Due to the limited space, this paper only gives the membership function curves of the input parameter ‘burden’ before and after training, as shown in Fig. 5. Fig 6 shows the results of training and testing of the ANFIS model. The whole training time of ANFIS only needs 0.240511 s in this study.

Fig. 5
figure 5

Membership function curves of the ‘Burden’: a before training; b after training

Fig. 6
figure 6

Results of ANFIS model

A comparison between the forecasted and actual PPV is shown in Table 4. It can be seen that the predictions using the ANFIS model for the PPV had a high success rate (100%). These results indicate that the ANFIS model is a good tool to predict the PPV and worthy of promotion and support.

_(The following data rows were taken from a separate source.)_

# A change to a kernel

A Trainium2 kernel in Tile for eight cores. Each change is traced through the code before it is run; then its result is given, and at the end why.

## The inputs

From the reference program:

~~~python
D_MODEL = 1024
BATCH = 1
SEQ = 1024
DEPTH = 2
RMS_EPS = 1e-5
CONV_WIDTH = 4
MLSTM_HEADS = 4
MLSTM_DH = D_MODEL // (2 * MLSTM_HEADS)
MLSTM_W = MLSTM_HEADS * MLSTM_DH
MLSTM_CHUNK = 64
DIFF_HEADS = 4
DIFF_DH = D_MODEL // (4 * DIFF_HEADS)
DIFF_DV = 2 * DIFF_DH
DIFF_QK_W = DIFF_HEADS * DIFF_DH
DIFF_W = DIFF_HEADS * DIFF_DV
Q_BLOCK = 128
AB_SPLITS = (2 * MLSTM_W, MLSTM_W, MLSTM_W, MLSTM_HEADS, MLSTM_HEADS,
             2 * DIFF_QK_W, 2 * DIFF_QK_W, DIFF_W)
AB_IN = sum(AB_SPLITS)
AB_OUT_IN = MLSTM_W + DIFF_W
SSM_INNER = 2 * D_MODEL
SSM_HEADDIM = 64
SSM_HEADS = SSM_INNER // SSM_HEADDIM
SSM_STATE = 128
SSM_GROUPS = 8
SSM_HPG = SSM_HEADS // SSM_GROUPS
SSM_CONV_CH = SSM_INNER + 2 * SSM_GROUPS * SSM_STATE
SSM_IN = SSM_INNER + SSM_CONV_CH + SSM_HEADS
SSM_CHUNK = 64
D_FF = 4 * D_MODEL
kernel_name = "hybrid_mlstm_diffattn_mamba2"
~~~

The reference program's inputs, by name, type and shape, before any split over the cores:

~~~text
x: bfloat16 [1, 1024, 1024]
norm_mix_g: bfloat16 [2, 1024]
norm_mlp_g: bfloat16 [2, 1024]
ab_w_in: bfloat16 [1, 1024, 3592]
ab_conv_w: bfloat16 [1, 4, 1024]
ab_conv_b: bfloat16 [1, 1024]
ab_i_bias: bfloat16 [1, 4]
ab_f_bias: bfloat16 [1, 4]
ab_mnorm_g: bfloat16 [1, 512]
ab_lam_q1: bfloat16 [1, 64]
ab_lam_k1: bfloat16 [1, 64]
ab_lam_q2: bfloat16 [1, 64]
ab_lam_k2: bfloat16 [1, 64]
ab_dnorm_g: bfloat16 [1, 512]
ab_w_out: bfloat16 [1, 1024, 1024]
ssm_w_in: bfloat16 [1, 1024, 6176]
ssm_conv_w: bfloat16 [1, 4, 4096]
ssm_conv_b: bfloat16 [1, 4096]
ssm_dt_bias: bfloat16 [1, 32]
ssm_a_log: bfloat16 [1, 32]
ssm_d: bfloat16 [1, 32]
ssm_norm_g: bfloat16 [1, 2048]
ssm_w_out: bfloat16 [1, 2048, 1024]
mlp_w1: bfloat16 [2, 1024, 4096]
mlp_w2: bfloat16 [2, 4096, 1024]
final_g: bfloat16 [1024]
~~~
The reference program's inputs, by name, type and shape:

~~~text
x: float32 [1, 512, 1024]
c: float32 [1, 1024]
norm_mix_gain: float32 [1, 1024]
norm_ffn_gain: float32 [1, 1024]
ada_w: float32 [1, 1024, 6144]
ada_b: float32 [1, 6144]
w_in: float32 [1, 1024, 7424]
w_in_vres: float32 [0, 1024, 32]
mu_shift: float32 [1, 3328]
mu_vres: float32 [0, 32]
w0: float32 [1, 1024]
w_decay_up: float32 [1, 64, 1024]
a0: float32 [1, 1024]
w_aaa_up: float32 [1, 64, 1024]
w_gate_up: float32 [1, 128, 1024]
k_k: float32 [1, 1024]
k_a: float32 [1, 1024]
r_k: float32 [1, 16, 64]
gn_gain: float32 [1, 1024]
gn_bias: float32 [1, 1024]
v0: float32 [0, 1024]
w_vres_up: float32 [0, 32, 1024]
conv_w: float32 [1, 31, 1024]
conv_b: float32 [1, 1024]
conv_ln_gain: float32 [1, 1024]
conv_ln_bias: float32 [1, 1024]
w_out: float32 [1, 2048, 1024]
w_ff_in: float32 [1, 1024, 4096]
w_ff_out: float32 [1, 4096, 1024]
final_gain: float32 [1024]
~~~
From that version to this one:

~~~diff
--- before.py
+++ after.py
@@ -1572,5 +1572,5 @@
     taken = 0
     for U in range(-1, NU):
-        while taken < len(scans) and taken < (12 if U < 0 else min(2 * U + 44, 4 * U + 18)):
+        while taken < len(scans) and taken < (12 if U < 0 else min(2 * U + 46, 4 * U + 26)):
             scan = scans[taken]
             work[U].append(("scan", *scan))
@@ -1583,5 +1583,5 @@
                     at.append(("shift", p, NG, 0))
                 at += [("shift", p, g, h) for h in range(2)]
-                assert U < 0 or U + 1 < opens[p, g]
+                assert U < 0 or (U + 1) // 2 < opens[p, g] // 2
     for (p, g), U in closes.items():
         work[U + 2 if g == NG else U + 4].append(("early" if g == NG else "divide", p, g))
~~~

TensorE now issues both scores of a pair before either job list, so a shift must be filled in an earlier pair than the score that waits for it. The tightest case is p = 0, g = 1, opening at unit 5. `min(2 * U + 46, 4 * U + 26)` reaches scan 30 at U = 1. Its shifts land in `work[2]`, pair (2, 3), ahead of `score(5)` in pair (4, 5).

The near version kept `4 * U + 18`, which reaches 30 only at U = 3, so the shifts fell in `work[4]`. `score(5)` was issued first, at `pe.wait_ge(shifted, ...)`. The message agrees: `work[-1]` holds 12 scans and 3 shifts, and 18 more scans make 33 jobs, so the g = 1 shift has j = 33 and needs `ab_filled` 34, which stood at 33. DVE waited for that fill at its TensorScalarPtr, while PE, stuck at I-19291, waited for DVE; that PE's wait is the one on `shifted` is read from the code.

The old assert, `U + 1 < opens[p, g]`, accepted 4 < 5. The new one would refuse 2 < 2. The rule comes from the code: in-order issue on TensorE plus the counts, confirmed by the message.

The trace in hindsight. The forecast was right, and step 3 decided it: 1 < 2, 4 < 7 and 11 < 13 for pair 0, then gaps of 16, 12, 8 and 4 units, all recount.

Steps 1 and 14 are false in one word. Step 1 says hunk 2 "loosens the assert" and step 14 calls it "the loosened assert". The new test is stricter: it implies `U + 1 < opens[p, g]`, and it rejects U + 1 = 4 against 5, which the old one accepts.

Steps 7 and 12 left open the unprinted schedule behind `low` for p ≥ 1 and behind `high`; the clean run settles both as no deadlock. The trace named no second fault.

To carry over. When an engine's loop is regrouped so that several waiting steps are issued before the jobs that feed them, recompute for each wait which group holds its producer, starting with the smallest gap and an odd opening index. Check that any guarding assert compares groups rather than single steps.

Table 4 Comparison between the forecasted and actual PPV results

5 Conclusions

Ground vibration is a simultaneous phenomenon in any blasting operation and it is influenced by many parameters. Some of the pertinent parameters are not clearly understood or the effect of others is difficult to quantify. In this study, an integrated fuzzy neural network model, ANFIS, is developed for the prediction of PPV. To improve the rate of convergence, a hybrid learning algorithm combining the least square method and gradient descent method is adopted in this study. The results show that the ANFIS model is a powerful computational tool that can be used to predict the blast-induced ground vibration.